August 5, 2011
Opinions, Oregon

County’s decision should stand

By James M. Burns, East Oregonian, www.eastoregonian.com 5 August 2011

I am a member of Blue Mountain Alliance, which has been fighting the siting of wind tower generation facilities on the face of the Blues.

In 1972 I was on the Milton-Freewater Planning Commission and spent eight years with the rest of the planning commission writing the Milton-Freewater Comprehensive Plan and the Development Ordinances to implement that plan.

Upon completion of that plan I moved into the county (Umatilla), and was approached by the Umatilla County Commissioners to serve on the Umatilla County Planning Commission and get their comprehensive plan started, as the planning commission had not started work on it yet.

I spent 12 years with many good people that came on the planning commission to write the Umatilla County Comprehensive Plan and Development Ordinances to implement that plan.

Since then I have served on several committees to update those plans.

When we wrote those plans we had help from Thousand Friends of Oregon on many of the legal, moral and common sense decisions that were required by state statutes.

We were to look at not individual rights first, but the rights of the majority, what was best for the people of Umatilla County as a whole. We did not look at the financial gains of a few if it was not good for the majority or it hindered the rights of the whole.

The wish of the citizens of Oregon when they passed land use law was that individual rights were given up for the good of all. You could not hinder your neighbors’ rights with what you wished to do.

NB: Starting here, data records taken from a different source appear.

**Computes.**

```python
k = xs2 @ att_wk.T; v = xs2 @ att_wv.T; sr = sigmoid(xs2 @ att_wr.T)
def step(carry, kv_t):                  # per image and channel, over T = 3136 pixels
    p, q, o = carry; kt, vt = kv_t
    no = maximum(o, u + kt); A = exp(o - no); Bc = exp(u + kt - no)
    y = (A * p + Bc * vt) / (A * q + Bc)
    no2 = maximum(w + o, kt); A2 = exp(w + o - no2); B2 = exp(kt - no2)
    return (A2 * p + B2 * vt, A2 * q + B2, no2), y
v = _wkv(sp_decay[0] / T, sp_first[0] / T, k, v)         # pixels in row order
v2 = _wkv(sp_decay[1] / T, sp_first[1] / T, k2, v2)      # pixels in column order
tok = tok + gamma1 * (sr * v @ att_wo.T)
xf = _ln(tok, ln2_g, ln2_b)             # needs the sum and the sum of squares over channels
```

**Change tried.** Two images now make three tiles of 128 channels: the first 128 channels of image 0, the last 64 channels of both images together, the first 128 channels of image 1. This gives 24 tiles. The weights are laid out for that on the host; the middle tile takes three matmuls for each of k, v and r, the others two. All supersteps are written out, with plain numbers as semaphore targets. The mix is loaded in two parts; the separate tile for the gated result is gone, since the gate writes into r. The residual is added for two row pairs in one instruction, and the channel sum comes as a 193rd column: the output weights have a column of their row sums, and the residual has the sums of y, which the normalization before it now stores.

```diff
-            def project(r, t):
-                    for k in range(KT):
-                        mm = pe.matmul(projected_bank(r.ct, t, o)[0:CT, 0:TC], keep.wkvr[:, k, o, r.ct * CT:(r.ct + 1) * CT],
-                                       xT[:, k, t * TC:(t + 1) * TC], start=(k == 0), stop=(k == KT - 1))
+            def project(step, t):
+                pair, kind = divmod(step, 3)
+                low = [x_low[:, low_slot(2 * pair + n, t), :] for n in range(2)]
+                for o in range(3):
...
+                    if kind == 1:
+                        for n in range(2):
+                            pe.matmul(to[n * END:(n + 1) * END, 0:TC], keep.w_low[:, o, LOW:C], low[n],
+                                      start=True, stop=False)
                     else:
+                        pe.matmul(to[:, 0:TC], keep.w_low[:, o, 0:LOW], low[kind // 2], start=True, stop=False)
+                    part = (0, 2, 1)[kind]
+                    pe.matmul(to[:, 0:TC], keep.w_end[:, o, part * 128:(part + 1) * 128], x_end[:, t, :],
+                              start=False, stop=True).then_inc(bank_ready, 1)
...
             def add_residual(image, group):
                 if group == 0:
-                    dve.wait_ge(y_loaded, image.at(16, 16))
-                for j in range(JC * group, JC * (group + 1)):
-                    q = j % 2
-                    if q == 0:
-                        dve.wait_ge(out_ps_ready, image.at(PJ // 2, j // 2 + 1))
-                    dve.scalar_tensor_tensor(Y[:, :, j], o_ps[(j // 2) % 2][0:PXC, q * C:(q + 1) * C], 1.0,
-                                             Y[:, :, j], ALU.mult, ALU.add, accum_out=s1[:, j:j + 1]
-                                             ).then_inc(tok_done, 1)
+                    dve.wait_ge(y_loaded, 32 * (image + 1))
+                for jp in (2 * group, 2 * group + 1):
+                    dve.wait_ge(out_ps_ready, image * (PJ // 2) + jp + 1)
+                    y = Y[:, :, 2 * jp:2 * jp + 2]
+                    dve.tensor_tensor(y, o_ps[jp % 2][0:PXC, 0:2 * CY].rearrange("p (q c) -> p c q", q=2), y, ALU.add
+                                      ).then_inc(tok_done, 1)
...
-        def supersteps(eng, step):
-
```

People understood these rules and regulations. There were hundreds of meetings all over the county so that people could voice their opinion – and their opinion was that people could not benefit from deriving a benefit on the backs of their neighbors.

Since then I have watched this law be butchered, beaten and slashed to pieces by the different state legislators, the courts, the governors, Land Conservation and Development Commission and Land Use Board of Appeals. Today it has turned around and those with money can buy any part of the government they want, and are doing it on the backs of those that suffer from what they develop.

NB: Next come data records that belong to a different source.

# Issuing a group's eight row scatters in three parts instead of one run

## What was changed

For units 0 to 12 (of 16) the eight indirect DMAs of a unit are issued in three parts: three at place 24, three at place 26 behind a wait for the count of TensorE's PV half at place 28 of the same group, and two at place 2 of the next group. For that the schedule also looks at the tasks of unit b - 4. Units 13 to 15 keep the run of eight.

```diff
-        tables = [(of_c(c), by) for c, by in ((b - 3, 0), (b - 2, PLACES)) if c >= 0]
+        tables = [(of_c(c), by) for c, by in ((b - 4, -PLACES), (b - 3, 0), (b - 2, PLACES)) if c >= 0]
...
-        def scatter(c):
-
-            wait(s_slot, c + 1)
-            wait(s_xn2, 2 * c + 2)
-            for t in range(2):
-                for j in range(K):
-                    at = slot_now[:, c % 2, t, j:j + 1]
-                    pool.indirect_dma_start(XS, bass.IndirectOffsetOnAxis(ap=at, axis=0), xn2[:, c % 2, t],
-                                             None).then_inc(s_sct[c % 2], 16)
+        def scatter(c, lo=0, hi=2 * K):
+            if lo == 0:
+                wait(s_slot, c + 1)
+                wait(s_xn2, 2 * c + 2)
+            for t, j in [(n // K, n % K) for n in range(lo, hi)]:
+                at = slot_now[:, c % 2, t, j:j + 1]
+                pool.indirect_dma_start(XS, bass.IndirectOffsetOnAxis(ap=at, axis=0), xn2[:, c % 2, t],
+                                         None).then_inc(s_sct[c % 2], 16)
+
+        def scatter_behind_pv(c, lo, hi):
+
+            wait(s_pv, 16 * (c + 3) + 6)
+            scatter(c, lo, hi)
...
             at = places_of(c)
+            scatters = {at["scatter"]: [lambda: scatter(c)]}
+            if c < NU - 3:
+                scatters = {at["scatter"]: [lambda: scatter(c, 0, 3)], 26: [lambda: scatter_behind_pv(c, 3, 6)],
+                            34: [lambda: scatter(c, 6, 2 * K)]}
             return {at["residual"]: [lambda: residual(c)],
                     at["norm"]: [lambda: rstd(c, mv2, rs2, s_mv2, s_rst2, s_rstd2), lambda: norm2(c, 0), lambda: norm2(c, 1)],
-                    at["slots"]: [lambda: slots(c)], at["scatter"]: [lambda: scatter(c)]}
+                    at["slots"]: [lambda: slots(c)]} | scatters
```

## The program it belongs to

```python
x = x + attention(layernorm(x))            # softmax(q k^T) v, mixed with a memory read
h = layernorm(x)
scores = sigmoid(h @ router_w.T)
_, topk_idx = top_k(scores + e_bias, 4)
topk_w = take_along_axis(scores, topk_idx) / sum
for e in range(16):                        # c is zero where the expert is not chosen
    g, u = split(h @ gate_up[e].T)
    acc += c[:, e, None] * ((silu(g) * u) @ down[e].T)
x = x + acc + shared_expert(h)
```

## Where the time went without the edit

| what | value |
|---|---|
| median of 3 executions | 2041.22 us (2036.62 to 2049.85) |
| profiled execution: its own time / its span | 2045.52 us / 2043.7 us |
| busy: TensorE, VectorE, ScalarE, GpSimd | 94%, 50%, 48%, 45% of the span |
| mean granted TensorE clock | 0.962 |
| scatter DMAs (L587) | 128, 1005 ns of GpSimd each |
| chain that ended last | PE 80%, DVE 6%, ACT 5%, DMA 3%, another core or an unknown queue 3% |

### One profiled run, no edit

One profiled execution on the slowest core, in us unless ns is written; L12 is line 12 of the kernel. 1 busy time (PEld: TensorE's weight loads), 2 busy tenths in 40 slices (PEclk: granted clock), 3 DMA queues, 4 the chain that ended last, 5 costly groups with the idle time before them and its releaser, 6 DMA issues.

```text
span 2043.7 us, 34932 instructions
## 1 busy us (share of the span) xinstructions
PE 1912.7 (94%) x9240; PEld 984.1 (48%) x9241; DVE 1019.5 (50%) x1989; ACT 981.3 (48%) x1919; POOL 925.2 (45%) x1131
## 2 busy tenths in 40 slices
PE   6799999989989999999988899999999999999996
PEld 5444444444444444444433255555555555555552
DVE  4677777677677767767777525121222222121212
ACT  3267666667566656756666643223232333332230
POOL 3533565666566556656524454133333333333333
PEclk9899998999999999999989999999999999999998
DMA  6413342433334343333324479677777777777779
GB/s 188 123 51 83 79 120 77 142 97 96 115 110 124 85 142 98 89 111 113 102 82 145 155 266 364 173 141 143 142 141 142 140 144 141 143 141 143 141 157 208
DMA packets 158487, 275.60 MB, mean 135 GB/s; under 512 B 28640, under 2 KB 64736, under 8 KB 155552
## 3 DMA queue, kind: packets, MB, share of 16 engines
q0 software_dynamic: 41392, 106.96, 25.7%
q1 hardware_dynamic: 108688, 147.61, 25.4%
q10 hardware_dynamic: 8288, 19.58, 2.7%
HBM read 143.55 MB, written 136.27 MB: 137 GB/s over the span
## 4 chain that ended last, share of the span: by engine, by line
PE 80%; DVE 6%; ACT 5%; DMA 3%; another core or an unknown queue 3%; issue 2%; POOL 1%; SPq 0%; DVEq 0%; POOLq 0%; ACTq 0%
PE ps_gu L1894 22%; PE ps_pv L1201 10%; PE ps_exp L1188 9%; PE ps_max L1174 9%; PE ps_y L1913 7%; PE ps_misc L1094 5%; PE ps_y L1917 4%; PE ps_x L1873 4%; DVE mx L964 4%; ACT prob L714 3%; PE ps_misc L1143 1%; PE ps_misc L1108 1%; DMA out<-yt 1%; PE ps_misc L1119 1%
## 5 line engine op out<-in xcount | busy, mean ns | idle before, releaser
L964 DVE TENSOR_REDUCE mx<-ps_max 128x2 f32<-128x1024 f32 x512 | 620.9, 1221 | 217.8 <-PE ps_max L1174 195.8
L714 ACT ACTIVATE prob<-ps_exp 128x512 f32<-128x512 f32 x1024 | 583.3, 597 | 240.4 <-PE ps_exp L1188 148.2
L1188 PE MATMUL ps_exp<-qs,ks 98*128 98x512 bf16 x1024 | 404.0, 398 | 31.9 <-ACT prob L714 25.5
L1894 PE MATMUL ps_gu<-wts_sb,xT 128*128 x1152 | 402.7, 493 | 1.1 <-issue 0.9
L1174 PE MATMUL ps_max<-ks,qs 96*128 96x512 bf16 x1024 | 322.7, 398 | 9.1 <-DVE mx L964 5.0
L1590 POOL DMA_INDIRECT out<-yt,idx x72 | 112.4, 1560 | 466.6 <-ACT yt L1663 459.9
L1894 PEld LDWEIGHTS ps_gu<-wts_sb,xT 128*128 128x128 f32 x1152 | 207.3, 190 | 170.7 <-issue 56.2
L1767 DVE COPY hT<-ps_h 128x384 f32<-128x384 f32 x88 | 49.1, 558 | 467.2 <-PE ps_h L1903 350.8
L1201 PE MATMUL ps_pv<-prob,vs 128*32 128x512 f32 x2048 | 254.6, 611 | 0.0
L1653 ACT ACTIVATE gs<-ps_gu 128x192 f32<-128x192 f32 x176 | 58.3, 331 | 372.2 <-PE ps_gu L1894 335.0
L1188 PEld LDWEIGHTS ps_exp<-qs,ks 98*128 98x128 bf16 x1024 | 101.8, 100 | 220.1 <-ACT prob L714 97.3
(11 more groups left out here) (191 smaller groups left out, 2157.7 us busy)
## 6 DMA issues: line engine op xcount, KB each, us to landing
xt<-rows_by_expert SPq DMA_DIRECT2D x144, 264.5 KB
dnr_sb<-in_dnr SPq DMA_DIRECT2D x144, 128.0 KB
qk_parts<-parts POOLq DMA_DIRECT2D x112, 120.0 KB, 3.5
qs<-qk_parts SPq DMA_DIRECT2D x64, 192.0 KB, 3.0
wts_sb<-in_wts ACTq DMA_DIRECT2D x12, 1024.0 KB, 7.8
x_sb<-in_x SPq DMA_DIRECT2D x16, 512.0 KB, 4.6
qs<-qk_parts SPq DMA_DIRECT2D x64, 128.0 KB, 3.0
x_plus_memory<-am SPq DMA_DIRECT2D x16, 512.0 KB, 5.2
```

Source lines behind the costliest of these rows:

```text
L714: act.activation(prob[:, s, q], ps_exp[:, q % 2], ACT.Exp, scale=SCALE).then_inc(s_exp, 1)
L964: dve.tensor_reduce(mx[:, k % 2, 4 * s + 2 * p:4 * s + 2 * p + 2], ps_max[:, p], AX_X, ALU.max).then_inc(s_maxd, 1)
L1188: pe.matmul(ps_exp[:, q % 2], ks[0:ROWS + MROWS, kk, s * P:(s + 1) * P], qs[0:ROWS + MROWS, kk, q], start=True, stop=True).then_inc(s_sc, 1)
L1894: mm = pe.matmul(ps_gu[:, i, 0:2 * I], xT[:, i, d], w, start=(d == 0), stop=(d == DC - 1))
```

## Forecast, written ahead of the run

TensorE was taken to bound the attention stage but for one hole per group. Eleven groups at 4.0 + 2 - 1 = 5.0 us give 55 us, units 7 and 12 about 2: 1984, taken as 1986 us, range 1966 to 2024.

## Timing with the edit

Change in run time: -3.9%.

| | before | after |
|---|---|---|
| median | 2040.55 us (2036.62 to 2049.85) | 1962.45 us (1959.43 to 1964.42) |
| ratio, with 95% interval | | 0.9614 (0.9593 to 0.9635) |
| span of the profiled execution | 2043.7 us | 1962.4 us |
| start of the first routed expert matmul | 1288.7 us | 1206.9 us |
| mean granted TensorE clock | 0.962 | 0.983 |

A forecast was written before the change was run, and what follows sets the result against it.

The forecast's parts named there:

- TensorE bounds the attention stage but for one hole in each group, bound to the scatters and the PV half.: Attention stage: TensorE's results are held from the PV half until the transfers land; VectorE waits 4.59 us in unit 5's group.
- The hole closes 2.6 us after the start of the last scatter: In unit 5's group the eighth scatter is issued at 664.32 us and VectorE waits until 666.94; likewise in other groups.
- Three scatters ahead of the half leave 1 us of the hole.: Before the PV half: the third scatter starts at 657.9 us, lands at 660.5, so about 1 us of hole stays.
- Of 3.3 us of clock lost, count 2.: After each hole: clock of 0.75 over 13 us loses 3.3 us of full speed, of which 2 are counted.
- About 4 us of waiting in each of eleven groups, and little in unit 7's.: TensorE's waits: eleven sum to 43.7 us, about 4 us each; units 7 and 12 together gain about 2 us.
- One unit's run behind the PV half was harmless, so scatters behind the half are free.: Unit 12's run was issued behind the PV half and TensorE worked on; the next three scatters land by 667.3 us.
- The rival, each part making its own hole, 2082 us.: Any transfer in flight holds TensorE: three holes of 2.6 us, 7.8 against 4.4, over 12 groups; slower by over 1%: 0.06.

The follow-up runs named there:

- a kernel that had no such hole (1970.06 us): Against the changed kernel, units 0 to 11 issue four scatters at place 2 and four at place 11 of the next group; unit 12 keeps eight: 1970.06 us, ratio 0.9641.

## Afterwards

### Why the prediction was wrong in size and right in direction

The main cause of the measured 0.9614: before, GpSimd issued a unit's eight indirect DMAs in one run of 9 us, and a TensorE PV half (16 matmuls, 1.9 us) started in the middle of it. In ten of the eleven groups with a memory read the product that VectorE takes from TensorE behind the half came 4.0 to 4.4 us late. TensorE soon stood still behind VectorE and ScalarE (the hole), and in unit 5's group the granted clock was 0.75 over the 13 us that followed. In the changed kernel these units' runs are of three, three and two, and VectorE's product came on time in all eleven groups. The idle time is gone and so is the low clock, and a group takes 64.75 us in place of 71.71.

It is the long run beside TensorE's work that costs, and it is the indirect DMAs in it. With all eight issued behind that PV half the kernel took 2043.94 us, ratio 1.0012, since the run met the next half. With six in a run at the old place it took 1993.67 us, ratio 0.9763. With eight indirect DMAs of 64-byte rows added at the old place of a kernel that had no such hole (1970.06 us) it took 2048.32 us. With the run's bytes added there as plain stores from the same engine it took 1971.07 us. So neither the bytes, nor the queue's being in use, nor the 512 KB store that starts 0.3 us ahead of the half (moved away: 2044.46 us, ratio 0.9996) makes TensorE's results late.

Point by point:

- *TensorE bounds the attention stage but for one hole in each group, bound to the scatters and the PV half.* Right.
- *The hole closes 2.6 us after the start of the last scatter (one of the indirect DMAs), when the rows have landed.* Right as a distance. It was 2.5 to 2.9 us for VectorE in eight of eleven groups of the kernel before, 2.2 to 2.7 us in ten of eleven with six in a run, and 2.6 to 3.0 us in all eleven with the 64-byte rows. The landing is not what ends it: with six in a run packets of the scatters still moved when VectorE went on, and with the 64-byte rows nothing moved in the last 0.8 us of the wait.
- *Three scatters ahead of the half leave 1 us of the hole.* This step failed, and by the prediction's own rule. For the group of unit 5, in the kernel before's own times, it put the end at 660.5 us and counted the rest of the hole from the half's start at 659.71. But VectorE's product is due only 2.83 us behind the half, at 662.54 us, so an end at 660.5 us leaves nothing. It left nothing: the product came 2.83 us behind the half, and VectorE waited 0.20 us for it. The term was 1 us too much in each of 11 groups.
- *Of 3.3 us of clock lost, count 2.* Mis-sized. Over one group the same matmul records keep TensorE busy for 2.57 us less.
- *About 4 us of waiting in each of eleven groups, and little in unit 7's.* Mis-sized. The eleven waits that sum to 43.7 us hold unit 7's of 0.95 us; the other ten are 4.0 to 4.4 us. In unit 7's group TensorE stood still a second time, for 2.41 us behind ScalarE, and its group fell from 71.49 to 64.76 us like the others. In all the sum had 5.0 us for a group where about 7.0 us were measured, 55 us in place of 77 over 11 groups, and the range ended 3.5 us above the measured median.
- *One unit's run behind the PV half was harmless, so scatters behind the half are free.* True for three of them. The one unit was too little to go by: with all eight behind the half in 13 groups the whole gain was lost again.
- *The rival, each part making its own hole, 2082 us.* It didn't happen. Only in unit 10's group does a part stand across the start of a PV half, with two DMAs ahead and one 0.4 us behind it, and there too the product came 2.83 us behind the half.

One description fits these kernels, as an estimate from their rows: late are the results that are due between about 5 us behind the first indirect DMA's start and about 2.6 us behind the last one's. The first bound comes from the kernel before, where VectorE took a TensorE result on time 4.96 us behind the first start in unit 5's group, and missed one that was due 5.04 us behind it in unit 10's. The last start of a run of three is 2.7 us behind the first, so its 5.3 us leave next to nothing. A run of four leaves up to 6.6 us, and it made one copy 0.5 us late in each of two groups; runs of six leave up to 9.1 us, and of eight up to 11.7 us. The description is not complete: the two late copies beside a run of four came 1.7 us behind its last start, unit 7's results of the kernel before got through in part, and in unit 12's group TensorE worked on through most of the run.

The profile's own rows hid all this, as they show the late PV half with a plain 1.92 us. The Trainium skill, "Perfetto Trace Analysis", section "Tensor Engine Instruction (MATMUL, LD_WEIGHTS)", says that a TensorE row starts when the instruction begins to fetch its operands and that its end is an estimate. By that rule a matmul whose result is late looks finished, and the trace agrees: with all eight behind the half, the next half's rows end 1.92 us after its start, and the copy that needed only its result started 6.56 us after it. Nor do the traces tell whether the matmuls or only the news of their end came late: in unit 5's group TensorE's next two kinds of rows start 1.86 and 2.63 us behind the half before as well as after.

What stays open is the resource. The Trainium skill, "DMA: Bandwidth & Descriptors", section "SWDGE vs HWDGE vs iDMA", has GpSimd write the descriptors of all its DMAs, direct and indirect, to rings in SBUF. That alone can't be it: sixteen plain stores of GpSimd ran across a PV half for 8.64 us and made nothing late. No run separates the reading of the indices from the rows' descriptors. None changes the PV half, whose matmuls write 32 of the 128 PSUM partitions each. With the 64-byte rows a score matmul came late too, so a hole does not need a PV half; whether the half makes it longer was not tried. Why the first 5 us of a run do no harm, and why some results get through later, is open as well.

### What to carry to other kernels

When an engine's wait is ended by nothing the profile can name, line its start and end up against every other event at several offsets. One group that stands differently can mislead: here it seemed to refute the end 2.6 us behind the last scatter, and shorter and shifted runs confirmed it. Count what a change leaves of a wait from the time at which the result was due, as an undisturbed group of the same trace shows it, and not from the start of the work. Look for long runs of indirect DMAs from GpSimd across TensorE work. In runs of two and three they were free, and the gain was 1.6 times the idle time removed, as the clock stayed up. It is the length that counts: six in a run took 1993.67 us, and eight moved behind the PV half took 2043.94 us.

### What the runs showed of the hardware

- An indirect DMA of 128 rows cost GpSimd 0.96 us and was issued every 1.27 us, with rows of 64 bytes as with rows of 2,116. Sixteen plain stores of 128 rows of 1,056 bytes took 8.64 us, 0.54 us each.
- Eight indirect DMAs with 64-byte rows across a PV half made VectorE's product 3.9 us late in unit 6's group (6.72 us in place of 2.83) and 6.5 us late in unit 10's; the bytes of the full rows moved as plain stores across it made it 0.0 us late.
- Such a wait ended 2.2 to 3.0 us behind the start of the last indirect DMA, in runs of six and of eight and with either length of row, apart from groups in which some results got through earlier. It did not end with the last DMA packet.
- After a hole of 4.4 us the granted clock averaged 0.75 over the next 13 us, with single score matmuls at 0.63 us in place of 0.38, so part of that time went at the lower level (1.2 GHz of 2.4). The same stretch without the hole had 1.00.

The first rule that has been trampled into the dirt was the most important part of the original land use law: the protection of farm ground and forest ground. There is no way you can prove or justify the placement of huge wind towers on farm ground. They are not a farming practice. They provide no type of farm product. They are not green energy and they are the most inefficient alternative energy source on this planet. They cannot stand on their own, they are dependent on hydro power to be able to even provide power. Without hydro power, which they do not even appreciate by their actions over the last several months, they would have to build a dirty (not green) natural gas electric power plant so they could generate the little power they do generate. They are only 18 to 22 percent efficient. They need around 3,000 acres of farm ground for 65 turbines. We could be putting solar panels on that same 3,000 acres and provide more power than all the turbines that are presently in this state today. The price savings would be astronomical. By the time we have to meet the directive of 20 percent green power, each family in Oregon will be paying an additional $2,700 a year for that wind power.

At some time in this game we are playing, the state of Oregon must start protecting the fish and wildlife of this state. There is a study done here in ODFW in Union County that showed in two years that 65 to 75 percent of deer and elk would not winter where the wind towers were running. The whole face of the Blue Mountains is a wintering area for thousands of deer and elk. These animals would all move up into the high mountains and would soon be extinct from winter kill. The Walla Walla River has one endangered fish, the bull trout, and two listed fish, steelhead and salmon. There is no way that wind towers can be put on the face of the Blues without increasing the turbidity runoff into the Walla Walla River and its tributaries that would kill thousands of the above-listed fish. Wind towers need to be banned from ever moving onto and into the Blue Mountains.

So now LUBA has the power to change all the mistakes that have been done to the citizens of this state and start making decisions that was the original intent of the land use laws. The citizens of Umatilla County have spoken – they want wind power to no longer run rampant over the rights of those people who would have to live next to those noisy, vibrating, ugly towers. In less than 10 days 3,400 citizens of this county signed petitions that they approved what the Umatilla County Planning Commission spent almost three years and hundreds of hours developing, with hundreds of people providing input into writing this plan. If we would have had 30 days we would have had three times that many signatures.

So now it is in your hands. Will you stand with the citizens of this state and this county and protect the people who will suffer from having these built in their back yard, or will you side with the money of the wind-generating people and let them remain running over the people of Umatilla County?

I hope that LUBA does the right thing and let stand what the government of this county has decided.

James M. Burns is a resident of Weston.